TASK DESCRIPTION - Take the records below from their first line to the line with "### What does the change do?", and restate those lines word for word.

(Records drawn from a dataset)
────────────────────

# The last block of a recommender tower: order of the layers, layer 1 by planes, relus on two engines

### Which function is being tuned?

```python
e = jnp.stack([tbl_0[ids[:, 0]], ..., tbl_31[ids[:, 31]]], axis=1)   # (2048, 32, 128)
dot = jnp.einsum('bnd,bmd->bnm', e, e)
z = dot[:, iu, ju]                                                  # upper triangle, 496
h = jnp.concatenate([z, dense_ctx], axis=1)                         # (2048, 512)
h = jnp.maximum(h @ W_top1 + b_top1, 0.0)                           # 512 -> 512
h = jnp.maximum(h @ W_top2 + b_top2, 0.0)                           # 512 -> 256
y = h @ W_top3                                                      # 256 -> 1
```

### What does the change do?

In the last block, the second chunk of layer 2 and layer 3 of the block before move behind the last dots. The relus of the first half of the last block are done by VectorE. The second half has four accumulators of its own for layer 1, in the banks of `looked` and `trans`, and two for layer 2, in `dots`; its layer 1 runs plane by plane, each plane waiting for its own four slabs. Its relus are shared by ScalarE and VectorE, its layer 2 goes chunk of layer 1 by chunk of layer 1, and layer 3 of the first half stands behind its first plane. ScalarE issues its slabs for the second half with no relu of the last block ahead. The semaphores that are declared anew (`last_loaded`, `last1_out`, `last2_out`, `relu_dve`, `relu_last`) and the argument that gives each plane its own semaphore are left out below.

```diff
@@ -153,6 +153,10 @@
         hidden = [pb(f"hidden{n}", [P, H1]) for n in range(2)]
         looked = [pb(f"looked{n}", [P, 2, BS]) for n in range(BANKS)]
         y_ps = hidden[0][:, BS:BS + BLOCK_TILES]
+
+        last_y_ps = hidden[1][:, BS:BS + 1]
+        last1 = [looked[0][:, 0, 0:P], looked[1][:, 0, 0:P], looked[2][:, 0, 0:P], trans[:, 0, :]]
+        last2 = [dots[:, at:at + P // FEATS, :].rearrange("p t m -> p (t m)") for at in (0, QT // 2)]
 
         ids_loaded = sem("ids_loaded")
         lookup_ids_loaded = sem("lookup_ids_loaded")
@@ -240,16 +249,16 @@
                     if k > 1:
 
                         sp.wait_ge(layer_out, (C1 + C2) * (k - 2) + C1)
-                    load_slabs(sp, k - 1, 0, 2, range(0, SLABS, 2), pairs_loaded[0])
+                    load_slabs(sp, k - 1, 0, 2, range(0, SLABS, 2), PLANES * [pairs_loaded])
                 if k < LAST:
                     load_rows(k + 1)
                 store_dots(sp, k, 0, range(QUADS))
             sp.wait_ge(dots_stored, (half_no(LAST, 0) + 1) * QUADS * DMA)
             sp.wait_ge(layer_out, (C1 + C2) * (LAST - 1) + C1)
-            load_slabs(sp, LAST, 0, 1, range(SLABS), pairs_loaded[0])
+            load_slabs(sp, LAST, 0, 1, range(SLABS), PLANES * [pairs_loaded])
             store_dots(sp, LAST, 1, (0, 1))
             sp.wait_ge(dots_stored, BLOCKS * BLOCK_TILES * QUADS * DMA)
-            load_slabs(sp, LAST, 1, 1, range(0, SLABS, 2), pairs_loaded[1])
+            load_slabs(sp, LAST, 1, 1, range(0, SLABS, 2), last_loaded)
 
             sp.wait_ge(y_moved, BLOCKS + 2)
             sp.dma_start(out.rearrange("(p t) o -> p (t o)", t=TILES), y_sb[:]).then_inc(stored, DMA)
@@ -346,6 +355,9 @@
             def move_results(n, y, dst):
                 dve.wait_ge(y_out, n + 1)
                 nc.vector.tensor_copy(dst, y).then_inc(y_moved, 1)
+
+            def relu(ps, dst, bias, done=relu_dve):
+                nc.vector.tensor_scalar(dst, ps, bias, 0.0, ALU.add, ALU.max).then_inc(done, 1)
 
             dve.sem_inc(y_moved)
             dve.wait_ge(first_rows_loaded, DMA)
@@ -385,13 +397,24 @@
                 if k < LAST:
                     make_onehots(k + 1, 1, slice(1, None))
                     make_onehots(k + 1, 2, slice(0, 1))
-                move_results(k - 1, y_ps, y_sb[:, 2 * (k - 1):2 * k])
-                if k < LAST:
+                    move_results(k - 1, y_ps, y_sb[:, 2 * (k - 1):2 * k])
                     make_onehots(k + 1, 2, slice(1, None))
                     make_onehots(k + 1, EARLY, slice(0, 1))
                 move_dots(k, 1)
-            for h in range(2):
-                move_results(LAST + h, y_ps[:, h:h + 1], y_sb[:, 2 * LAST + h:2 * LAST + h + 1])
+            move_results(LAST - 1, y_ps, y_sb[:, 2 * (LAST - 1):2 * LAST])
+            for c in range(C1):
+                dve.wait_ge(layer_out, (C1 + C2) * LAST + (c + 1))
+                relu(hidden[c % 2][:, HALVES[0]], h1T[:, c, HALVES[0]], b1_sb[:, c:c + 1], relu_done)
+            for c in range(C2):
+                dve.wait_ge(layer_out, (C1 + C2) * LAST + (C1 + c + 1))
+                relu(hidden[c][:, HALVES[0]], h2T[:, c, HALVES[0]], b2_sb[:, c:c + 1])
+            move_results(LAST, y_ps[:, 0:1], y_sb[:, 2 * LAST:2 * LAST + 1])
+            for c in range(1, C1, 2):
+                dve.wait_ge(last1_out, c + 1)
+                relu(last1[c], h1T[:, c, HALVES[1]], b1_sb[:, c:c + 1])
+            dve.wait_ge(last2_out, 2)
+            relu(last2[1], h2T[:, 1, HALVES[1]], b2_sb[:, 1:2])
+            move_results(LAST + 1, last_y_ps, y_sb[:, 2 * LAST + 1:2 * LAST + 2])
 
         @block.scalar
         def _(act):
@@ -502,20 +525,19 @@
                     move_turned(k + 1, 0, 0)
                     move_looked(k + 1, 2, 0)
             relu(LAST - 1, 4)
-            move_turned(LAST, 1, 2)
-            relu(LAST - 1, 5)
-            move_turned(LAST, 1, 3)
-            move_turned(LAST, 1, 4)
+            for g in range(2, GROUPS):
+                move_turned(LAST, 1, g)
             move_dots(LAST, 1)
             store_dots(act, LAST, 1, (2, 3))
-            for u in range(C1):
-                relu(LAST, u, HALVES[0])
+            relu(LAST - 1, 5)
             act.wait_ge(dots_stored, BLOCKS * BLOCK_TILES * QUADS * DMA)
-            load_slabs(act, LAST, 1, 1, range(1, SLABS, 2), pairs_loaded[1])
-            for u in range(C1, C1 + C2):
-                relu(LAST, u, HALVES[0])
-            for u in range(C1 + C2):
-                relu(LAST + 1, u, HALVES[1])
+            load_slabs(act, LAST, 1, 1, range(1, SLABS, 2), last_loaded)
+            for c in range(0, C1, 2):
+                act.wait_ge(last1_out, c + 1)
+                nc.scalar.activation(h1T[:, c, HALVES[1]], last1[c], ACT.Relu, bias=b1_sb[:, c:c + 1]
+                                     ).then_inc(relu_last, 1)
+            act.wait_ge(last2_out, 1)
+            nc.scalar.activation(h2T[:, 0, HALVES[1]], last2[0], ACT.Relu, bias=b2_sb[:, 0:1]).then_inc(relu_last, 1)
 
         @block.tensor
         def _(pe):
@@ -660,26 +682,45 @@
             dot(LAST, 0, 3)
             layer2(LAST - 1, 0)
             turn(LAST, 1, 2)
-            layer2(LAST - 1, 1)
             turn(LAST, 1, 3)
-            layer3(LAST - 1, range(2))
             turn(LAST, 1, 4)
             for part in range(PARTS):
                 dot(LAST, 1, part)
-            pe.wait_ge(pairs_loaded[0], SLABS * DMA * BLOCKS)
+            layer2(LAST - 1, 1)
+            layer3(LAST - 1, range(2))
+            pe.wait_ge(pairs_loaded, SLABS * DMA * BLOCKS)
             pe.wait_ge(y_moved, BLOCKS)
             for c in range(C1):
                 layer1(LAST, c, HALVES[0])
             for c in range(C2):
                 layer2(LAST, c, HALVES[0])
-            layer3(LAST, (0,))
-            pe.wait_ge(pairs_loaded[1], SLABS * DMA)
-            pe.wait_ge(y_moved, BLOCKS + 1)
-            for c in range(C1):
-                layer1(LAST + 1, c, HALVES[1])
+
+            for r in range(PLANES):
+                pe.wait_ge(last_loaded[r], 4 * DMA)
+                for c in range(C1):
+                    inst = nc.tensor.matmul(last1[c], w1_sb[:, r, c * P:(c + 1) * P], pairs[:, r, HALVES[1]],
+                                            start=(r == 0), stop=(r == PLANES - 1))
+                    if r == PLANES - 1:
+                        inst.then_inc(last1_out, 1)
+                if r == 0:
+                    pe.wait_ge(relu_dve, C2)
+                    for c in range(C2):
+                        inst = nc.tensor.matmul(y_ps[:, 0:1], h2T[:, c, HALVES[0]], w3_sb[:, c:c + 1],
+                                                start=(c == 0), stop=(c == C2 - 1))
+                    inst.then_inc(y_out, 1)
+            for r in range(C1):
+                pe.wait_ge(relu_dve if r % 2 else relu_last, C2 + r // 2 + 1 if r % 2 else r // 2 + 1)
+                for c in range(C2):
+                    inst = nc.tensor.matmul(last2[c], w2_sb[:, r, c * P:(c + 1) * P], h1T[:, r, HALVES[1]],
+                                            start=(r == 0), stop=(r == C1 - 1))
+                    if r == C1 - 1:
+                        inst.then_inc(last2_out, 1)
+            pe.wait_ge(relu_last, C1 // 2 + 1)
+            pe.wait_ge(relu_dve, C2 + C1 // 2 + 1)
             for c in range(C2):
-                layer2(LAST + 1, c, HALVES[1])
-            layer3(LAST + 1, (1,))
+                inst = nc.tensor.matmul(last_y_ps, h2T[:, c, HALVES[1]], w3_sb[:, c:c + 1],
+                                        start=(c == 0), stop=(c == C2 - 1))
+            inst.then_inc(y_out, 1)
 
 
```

────────────────────

TASK RESPONSE -
# The last block of a recommender tower: order of the layers, layer 1 by planes, relus on two engines

### Which function is being tuned?

```python
e = jnp.stack([tbl_0[ids[:, 0]], ..., tbl_31[ids[:, 31]]], axis=1)   # (2048, 32, 128)
dot = jnp.einsum('bnd,bmd->bnm', e, e)
z = dot[:, iu, ju]                                                  # upper triangle, 496
h = jnp.concatenate([z, dense_ctx], axis=1)                         # (2048, 512)
h = jnp.maximum(h @ W_top1 + b_top1, 0.0)                           # 512 -> 512
h = jnp.maximum(h @ W_top2 + b_top2, 0.0)                           # 512 -> 256
y = h @ W_top3                                                      # 256 -> 1
```

### What does the change do?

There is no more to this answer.